Bibliographic record
Abstract
Many strategies can be used to support the use of research evidence in decision-making. However, such strategies have been understudied in crisis zones, where decision-making may be particularly complex, many factors may influence decision-makers’ use of research evidence, and professional judgements may be particularly relied upon. Using synthesis and qualitative research methods, this dissertation examines the role of research evidence in crisis zones and strategies to support its use in decision-making. First, chapter 2 describes a critical interpretive synthesis, which drew upon a broad body of literature around evidence use in crisis zones to develop a new conceptual framework that outlines strategies that leverage the facilitators and address the barriers to evidence use in crisis zones in four systems, namely the political, health, international humanitarian aid, and health research systems. Second, in chapter 3, the focus narrows, and an embedded qualitative case study design was used to gain a deeper understanding into one of the four identified systems, the political system, and specifically the factors that influenced the use of research evidence in the governmental health policy-development processes for Syrian refugees in Lebanon and Ontario. Finally, in chapter 4, a user testing study design was used to zero-in on decision-makers’ experiences with a particular strategy within the health research system, namely an evidence website focused specifically on topics relevant in crisis zones.
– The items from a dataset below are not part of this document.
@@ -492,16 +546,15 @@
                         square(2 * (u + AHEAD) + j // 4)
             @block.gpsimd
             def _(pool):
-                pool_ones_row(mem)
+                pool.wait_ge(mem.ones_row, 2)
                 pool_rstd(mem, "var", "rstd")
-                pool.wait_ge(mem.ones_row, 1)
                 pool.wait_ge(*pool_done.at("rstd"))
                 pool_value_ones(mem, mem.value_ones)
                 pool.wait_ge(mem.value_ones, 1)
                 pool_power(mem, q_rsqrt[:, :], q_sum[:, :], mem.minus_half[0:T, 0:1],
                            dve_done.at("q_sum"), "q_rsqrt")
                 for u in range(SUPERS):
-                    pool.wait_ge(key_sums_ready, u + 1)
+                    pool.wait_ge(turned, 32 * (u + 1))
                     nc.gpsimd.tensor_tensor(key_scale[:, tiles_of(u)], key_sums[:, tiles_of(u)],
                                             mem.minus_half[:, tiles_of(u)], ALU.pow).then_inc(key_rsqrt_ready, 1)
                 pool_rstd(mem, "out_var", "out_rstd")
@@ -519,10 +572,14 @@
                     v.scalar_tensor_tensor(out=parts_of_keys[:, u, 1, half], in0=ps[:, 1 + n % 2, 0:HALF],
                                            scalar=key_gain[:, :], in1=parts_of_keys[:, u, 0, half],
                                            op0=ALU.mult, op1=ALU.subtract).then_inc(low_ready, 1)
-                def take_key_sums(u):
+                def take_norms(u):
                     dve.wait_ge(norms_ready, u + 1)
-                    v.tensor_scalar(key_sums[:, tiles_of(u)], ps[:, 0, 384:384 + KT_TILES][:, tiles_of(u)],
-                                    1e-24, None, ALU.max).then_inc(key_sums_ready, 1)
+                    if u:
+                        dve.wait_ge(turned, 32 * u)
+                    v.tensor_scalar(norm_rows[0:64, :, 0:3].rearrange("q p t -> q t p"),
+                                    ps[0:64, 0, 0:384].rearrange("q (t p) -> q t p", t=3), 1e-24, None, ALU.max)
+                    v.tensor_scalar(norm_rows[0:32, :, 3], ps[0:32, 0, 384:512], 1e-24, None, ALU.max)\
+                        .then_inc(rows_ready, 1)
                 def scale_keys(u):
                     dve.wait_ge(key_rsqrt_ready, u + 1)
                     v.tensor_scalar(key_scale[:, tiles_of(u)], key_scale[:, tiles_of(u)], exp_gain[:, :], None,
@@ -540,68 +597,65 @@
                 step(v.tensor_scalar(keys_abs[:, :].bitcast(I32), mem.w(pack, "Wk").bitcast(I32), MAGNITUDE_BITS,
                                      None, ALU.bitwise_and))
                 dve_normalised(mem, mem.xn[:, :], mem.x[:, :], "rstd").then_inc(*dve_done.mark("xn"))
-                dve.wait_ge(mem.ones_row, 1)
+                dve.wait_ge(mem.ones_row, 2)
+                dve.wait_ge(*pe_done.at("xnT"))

This dissertation provides a rich understanding of research evidence use by examining knowledge translation strategies in a setting that has been largely unexplored in the broader KT map: crisis zones. The findings from this thesis point to the need for comprehensive strategies to support evidence use in decision-making that draw upon the existing literature and are adapted for crisis zones, which can occur sequentially or simultaneously within or across the four identified systems.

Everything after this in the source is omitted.